5. Mixing Manual and Scrutor Registrations
The problem
services.AddScoped<IUserService, UserService>();
services.Scan(scan =>
scan.FromAssemblyOf<IApplicationService>()
.AddClasses(c => c.AssignableTo<IApplicationService>())
.AsImplementedInterfaces()
);
Why this leads to bugs?
The .NET DI container follows a last-registration-wins strategy. Mixing manual and scanned registrations makes behavior unpredictable and environment-dependent.
The correct approach
Use one registration strategy per layer. Scrutor is well-suited for application services and repositories, while manual registration should be reserved for infrastructure and framework services.
Consistency is more important than flexibility.
6. Not Validating Dependency Injection at Startup
The problem
Dependency Injection errors surface only at runtime, often under load.
The correct approach
Enable DI validation during application startup.

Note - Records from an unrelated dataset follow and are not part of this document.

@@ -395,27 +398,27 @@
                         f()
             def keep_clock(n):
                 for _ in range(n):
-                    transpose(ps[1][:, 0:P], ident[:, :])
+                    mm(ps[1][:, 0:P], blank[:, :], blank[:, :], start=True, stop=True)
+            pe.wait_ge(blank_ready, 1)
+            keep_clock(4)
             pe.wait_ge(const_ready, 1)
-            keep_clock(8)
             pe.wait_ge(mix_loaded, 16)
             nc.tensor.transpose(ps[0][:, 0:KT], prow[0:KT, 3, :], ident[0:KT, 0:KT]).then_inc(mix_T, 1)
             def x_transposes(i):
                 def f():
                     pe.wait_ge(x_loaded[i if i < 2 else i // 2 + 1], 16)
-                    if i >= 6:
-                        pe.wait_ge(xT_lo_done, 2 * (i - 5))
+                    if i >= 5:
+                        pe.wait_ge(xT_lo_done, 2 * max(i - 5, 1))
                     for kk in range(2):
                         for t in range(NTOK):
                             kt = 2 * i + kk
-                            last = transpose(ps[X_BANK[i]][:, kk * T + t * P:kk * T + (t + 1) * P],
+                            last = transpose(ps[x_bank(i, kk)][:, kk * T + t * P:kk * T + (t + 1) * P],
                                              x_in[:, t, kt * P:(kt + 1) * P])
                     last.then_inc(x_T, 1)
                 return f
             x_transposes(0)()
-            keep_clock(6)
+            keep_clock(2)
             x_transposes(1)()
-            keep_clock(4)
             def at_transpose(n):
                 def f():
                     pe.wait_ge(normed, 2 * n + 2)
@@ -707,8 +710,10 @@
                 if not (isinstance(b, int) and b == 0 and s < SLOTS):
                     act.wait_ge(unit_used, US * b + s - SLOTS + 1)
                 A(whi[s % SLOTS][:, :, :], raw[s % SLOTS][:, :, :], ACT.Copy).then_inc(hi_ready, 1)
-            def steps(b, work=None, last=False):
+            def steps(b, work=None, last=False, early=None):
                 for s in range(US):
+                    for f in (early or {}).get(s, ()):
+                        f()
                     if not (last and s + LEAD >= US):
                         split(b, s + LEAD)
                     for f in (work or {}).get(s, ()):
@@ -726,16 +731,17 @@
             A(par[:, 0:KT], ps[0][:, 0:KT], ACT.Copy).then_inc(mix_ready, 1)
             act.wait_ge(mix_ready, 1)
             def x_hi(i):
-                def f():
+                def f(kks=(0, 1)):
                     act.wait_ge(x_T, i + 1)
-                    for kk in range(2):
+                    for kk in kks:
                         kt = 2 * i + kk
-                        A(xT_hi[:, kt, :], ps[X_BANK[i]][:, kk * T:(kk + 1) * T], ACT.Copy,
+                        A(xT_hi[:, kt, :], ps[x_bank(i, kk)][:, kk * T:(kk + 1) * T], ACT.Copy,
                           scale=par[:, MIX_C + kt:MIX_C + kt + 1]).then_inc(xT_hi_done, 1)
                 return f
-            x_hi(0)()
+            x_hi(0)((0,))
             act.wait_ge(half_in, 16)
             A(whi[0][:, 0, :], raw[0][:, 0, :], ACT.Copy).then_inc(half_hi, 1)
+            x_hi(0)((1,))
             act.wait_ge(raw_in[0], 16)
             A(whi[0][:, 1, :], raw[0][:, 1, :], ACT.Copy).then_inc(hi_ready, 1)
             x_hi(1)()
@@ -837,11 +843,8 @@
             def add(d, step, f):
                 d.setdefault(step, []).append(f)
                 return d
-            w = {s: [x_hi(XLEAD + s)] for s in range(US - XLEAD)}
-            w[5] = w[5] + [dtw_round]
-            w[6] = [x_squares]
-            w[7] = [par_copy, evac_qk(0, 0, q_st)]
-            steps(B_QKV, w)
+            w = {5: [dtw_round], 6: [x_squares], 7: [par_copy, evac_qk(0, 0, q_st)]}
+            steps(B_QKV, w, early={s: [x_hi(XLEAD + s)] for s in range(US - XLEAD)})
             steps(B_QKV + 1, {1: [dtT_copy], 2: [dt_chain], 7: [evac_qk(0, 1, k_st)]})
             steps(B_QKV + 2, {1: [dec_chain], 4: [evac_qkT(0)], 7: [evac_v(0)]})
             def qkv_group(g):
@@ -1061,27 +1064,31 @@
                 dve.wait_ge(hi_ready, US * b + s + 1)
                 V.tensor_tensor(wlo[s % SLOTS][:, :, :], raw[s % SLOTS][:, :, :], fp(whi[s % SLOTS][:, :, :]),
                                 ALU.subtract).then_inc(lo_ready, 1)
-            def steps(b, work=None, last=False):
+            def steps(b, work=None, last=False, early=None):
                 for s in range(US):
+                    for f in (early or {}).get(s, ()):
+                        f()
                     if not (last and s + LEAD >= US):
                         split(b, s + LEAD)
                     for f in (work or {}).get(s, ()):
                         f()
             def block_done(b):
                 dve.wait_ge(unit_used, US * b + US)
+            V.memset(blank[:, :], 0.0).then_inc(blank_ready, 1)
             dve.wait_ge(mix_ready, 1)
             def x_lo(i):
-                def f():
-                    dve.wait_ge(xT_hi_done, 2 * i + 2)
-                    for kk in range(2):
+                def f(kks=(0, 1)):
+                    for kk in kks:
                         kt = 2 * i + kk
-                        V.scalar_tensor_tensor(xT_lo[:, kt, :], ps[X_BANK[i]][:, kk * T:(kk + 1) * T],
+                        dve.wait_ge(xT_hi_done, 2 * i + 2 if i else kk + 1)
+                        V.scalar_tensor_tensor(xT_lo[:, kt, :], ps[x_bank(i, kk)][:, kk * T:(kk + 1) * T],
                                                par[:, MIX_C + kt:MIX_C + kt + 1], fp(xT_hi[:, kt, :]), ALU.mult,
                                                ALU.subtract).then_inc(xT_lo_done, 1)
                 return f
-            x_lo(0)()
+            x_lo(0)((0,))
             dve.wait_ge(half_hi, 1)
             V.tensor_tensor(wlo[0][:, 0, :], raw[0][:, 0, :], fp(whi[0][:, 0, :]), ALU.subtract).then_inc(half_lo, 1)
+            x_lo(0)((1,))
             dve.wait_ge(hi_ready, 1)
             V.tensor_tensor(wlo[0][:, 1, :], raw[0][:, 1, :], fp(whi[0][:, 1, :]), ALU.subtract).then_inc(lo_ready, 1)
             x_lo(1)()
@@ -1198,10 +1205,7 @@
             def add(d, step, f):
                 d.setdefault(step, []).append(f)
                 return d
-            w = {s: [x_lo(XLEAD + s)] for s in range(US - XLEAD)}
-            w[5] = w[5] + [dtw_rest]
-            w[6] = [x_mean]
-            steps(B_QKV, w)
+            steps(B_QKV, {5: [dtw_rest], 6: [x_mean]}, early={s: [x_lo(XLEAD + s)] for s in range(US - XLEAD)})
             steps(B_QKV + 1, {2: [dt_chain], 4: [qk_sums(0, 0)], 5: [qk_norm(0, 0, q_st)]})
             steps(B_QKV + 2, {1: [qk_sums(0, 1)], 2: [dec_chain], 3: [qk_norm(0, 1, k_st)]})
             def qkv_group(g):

builder.Host.UseDefaultServiceProvider(options =>
{
options.ValidateScopes = true;
options.ValidateOnBuild = true;
});
This configuration catches missing registrations, circular dependencies, and lifetime mismatches early.
7. Business Logic Inside Decorators
The problem
public class AuthorizationDecorator : IUserService
{
public async Task DeleteUser(int id)
{
if (!IsAdmin())
throw new UnauthorizedAccessException();
await _inner.DeleteUser(id);
}
}
Why this is a design flaw?
Decorators should not contain business rules. Hiding business logic inside decorators makes behavior harder to understand, test, and maintain.
The correct approach
Decorators should handle technical cross-cutting concerns such as logging, caching, validation, or metrics. Business rules should remain in the core service.
8. Overusing Singleton Services
The problem
services.AddSingleton<UserService>();
Why this causes problems?
Singletons introduce shared mutable state, thread-safety issues, and test instability. Many services do not need to live for the entire lifetime of the application.
The correct approach
Default to scoped services unless there is a clear and justified reason to use a singleton.
services.AddScoped<IUserService, UserService>();
Singletons should be rare and stateless.
9. Service Locator Usage in Minimal APIs
The problem
app.MapGet("/users", (IServiceProvider provider) =>
{
var service = provider.GetRequiredService<IUserService>();
});
Why this is harmful?
Manually resolving services hides dependencies and reintroduces the service locator anti-pattern, making the code harder to test and reason about.
The correct approach
Let the framework inject dependencies directly.
app.MapGet("/users", (IUserService service) =>
{
return service.GetAll();
});
Mental Model to Remember
Scrutor reduces boilerplate, but it also hides complexity. If your DI configuration is difficult to explain, difficult to debug, or behaves differently across environments, your scanning rules are too permissive.
Key Takeaway
Scrutor is not inherently dangerous. Uncontrolled conventions are. When used with tight assembly scanning, clear lifetimes, explicit intent, and proper validation, Scrutor becomes a powerful tool for building clean, scalable Dependency Injection in .NET. Happy Coding!